Quote from @Tanya Maslach:
Hi all
Some context:
We have 1 LTR in Denver now, and reside there. We do NOT have a separate LLC for it. Taxes/Expense: flow through our personal taxes.
Questions:
a. We are about to buy properties in OH. Should we set up a simple LLC in Ohio? Or does it matter (can we create one in Colorado)?
b. What are cost and time effort for setting up an LLC for REI purposes? Curious to learn options for ease of set up and $ hard costs (Think about it like Tier 1, Tier 2, Tier 3, with Tier 1 being "just fine, it works" and Tier 3 being "Pro-Level with Pro Prices")
Thank you! HAPPY THANKSGIVING!
Tanya
Hi Tanya,
Great questions! Here’s some insight based on my experience:
Question A:
Since you live in California, it's important to know that California doesn't care where your property is located. As a resident, you'll still need to pay the $800 minimum annual franchise tax to the California Franchise Tax Board (FTB) for any LLC you own, even if it's set up in another state.

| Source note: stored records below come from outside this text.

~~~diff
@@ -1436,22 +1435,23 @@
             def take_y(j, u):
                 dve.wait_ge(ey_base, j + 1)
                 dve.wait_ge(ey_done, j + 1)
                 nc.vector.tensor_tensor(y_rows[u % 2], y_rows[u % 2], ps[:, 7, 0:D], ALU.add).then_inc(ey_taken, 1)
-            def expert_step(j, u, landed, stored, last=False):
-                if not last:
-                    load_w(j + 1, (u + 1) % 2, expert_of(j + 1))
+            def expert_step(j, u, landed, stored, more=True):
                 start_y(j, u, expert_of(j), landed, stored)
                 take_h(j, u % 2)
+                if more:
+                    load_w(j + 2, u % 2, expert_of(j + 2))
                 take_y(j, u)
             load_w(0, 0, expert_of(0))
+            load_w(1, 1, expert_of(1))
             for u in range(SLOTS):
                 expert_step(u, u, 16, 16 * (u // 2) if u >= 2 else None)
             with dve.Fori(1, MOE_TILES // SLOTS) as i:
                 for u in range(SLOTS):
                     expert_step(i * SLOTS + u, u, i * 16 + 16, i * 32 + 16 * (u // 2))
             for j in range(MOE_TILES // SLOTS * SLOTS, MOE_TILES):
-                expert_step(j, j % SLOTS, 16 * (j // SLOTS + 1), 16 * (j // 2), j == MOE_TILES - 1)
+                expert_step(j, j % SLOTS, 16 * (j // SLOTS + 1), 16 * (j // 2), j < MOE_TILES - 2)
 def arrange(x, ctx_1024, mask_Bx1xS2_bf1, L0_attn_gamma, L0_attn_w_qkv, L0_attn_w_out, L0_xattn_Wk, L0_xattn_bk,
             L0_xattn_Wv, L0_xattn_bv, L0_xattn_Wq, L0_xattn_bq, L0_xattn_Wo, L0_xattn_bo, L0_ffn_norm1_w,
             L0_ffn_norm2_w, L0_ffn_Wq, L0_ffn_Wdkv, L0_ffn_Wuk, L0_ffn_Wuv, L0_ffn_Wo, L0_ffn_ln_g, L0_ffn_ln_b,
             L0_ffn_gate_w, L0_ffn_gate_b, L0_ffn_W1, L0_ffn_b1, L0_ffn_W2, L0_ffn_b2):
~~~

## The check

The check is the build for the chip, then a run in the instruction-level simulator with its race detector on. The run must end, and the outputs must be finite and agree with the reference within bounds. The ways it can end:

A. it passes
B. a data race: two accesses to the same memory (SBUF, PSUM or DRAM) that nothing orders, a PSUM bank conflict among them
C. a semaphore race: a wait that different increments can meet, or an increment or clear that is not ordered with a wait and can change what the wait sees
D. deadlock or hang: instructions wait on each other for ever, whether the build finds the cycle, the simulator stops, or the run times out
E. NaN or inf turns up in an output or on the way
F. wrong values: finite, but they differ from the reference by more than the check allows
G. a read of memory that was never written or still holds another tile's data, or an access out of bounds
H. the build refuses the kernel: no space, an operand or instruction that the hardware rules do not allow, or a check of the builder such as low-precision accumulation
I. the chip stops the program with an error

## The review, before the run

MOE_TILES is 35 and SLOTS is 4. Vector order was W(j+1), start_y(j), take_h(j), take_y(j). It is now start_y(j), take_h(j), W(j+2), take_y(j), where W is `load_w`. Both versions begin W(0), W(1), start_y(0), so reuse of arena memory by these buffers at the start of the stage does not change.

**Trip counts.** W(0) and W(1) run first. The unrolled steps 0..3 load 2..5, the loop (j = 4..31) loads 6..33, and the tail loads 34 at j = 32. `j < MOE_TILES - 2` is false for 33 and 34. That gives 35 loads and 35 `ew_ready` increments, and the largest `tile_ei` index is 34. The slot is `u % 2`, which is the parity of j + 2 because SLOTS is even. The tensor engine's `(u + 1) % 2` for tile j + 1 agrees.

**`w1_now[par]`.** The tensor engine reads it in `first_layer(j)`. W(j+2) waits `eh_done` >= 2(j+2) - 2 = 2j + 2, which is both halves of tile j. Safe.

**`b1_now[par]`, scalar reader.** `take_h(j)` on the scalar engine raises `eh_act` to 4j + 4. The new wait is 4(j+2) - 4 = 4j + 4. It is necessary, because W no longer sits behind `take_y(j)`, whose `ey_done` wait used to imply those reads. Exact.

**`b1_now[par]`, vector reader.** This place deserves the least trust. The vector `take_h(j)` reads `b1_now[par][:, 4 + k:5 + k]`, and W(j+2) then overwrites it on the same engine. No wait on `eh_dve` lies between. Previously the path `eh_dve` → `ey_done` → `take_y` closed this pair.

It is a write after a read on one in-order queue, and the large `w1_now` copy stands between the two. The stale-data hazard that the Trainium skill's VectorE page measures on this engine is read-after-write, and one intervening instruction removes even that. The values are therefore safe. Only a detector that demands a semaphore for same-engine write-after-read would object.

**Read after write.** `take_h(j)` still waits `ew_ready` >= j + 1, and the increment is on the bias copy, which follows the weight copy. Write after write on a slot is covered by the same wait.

What I personally do is have a holding company (LLC) in California that owns my LLCs in other states where I invest. This setup ensures that I stay in compliance with California's FTB requirements. One of the biggest misunderstandings I see among real estate investors is thinking that setting up an LLC in another state allows them to avoid California's franchise tax. Unfortunately, that's not the case. If you live in California, the FTB still wants its $800 per LLC, no matter where your properties are.
Question B:
When it comes to setting up an LLC, here are three common approaches:
1. DIY Approach:
In most states, you can set up an LLC yourself for less than $100 in filing fees, depending on the state. However, you'll need to handle all the paperwork, figure out which forms to file, and stay on top of compliance requirements like annual reports. While this is the cheapest upfront option, mistakes can be costly. For example, failing to file a Business of Information (BOI) report correctly can result in penalties of $500 per day or even up to one year in jail if the filing is late.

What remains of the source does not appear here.